Ketika ditanyakan apakah Bank Panin sedang menghadapi tuntutan dari pihak ketiga yang dirugikan akibat kasus suap yang dilakukan Bank Panin kepada para pejabat Direktorat Jenderal Pajak dan rekayasa pajak tahun buku 2016, Pirtoun tidak menjawab sepatah katapun.

Ketika ditanyakan apa tanggapan Bank Panin terkait pemeriksaan ulang Direktorat Jenderal Pajak terhadap pembukuan 2016 yang menyebutkan kewajiban pajak Bank Panin mencapai Rp 1,3 Triliun, pengacara Bank Panin juga memilih diam seribu bahasa.

Pirtoun Roul Pakpahan terus mempercepat langkahnya menuruni tangga gedung pengadilan negeri Jakarta Pusat dengan wajah kusam. Ia terus menerus mengunci mulutnya tanpa memberikan komentar sepatah katapun dan terus menerus bungkam hingga ke depan lobby Pengadilan Negeri Jakarta Pusat.

Seperti diketahui Direktorat Jenderal Pajak (DJP) telah melakukan pemeriksaan ulang kepada Bank Panin atas pembukuan 2016. Pemeriksaan ulang kasus dugaan suap rekayasa pajak menunjukkan pajak PT Bank PAN Indonesia (Panin) Tbk pada 2016 mencapai Rp1,3 triliun. Bank Panin sebelumnya hanya membayar pajak Rp 303 Miliar dan berdasarkan pemeriksaan ulang DJP ditemukan kurang bayar pajak sebesar Rp 926.263.445.392.
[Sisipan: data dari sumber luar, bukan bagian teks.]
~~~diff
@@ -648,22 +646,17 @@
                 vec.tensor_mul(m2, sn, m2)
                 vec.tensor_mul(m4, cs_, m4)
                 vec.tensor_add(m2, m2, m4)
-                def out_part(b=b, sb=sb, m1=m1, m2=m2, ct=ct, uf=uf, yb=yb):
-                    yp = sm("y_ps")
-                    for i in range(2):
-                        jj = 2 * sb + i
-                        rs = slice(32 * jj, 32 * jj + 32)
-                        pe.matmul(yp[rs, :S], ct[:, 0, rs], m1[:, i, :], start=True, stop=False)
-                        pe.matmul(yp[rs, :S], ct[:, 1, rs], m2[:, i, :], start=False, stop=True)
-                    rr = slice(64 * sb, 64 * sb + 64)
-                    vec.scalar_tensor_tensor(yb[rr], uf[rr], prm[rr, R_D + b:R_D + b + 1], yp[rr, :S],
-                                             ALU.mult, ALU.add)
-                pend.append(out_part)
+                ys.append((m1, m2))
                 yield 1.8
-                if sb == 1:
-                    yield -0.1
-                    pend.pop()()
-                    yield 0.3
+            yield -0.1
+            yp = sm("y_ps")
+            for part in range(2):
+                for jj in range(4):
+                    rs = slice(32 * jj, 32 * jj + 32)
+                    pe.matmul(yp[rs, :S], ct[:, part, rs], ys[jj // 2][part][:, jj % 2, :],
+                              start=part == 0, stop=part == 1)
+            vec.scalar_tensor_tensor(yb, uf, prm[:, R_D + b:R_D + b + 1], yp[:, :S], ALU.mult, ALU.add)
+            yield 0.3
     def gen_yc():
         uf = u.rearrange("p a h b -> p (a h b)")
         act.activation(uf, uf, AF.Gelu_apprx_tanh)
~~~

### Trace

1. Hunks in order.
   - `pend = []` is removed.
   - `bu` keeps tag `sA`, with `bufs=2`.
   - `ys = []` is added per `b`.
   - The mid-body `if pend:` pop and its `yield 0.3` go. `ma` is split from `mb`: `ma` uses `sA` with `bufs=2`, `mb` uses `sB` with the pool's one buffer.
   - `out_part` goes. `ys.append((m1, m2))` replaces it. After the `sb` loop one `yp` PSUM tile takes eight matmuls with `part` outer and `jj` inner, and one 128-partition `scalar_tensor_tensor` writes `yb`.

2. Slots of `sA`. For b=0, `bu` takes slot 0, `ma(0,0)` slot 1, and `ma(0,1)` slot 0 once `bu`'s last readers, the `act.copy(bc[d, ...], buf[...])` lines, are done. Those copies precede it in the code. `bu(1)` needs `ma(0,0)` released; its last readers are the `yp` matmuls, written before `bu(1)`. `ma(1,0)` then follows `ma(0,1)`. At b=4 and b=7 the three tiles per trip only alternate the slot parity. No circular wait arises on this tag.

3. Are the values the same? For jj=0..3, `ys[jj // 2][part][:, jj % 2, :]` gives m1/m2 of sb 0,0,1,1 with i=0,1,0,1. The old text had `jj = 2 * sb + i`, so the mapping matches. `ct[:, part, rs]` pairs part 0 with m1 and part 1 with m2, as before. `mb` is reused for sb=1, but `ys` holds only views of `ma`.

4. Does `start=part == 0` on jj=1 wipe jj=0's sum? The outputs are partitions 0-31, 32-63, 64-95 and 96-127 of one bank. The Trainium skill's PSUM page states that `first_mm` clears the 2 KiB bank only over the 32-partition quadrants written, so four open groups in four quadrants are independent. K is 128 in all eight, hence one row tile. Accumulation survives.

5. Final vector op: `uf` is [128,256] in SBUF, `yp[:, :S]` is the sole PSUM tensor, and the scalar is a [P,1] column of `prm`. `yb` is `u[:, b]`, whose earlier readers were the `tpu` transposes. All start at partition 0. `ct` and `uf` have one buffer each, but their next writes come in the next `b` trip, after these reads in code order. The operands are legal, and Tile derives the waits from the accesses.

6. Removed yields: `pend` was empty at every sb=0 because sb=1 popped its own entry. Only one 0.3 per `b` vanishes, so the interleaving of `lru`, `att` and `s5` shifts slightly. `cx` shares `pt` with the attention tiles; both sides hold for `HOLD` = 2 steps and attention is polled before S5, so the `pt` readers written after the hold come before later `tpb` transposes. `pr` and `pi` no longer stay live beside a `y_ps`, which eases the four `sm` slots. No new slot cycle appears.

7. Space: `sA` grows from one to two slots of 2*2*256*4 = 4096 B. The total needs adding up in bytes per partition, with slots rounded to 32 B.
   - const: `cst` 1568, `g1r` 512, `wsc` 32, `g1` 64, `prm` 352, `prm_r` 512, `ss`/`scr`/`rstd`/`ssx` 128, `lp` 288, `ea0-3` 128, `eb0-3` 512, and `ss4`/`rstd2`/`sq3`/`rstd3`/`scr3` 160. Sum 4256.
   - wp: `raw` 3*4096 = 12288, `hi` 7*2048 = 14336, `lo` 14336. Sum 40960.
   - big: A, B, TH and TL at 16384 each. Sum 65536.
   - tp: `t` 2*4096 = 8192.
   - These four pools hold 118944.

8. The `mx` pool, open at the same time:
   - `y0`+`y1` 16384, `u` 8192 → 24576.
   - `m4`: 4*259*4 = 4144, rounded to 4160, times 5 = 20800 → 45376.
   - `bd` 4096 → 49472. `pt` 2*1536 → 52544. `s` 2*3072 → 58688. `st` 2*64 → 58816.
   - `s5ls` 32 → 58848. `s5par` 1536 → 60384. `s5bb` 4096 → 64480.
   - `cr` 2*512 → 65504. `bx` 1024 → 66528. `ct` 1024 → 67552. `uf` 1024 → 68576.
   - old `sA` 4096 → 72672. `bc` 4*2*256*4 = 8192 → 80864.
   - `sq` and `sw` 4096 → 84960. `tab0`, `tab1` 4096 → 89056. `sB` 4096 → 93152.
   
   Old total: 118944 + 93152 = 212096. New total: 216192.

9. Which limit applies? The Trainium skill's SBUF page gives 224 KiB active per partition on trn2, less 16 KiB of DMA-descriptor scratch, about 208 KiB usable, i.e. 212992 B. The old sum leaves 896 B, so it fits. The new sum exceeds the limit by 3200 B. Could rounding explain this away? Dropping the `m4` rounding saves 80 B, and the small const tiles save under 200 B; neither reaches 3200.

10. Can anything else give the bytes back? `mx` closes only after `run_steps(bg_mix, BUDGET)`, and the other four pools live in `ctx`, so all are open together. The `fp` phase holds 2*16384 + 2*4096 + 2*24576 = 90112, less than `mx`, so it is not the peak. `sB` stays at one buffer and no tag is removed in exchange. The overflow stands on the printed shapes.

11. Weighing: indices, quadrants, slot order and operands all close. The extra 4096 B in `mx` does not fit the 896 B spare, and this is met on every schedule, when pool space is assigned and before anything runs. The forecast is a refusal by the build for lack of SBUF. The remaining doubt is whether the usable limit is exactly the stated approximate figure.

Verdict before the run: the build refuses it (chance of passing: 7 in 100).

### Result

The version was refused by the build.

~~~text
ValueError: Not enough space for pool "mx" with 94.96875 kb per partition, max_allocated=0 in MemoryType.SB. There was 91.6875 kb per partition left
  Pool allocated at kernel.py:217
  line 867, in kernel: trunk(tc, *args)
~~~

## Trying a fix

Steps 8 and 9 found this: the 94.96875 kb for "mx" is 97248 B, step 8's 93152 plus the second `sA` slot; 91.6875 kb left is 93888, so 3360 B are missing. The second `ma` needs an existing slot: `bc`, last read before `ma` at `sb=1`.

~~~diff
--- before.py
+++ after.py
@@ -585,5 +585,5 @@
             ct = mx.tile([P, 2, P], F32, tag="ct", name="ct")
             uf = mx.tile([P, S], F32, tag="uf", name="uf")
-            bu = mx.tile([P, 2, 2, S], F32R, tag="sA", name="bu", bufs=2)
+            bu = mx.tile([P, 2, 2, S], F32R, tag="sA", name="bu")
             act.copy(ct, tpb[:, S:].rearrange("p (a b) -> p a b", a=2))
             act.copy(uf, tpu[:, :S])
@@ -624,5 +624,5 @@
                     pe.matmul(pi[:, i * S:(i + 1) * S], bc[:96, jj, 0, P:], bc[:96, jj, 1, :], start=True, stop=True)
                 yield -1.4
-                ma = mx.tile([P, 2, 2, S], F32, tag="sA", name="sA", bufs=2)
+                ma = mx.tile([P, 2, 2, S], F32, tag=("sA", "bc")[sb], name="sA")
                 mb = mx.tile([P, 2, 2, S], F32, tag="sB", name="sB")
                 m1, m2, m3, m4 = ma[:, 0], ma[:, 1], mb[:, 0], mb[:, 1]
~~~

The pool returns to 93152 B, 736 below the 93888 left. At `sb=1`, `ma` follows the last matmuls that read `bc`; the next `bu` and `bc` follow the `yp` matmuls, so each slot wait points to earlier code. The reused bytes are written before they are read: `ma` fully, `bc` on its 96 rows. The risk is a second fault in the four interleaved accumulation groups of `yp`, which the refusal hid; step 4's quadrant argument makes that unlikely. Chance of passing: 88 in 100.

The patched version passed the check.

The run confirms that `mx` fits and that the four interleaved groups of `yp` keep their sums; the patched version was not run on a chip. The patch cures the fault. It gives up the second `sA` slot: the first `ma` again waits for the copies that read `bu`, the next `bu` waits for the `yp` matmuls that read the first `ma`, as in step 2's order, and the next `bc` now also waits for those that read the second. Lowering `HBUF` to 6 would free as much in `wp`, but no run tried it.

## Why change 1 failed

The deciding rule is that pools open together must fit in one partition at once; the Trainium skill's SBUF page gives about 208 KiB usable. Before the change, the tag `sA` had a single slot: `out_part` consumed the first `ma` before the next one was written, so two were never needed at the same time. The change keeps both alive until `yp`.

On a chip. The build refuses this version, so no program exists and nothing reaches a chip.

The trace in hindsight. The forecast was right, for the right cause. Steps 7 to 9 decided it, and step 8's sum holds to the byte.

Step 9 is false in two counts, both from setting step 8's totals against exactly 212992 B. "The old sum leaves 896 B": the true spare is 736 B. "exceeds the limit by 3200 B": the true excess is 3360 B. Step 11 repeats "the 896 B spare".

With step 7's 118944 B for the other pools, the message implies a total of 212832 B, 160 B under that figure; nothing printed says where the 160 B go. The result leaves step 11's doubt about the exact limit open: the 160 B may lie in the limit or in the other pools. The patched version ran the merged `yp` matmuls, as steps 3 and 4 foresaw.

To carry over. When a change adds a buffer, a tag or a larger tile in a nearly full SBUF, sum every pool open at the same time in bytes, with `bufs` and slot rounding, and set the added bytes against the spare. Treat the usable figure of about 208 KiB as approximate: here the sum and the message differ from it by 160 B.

Komisi XI DPR minta penuntasan kasus dugaan suap pajak Bank Panin

Komisi XI DPR Hendrawan Supratikno meminta adanya penuntasan kasus dugaan suap pajak di Bank Panin agar perilaku buruk tersebut tidak terjadi lagi di kemudian hari.

“Penanganan suap pajak kepada para pejabat DJP oleh Bank Panin harus secara transparan dan masalah diselesaikan secara tuntas. Supaya ke depan hal tersebut tidak terulang,” kata Hendrawan dalam pernyataan di Jakarta, Senin.

Ia mengharapkan pengadilan tindak pidana korupsi (tipikor) menindak semua pihak yang diduga terlibat dalam kasus penyuapan ini, baik mantan pejabat DJP Kemenkeu maupun dari pihak Bank Panin dan dua perusahaan lainnya.

Menurut dia, kasus ini bisa mengganggu kepercayaan masyarakat dan melahirkan preseden buruk terhadap sektor perbankan mengingat industri ini tumbuh berkat dukungan nama baik dan kredibilitas lembaga keuangan.

“Penyuapan yang dilakukan oleh komisaris Bank Panin kepada pejabat pajak ini bisa menimbulkan dampak negatif bagi perbankan,” kata anggota DPR Komisi Keuangan dan Perbankan ini.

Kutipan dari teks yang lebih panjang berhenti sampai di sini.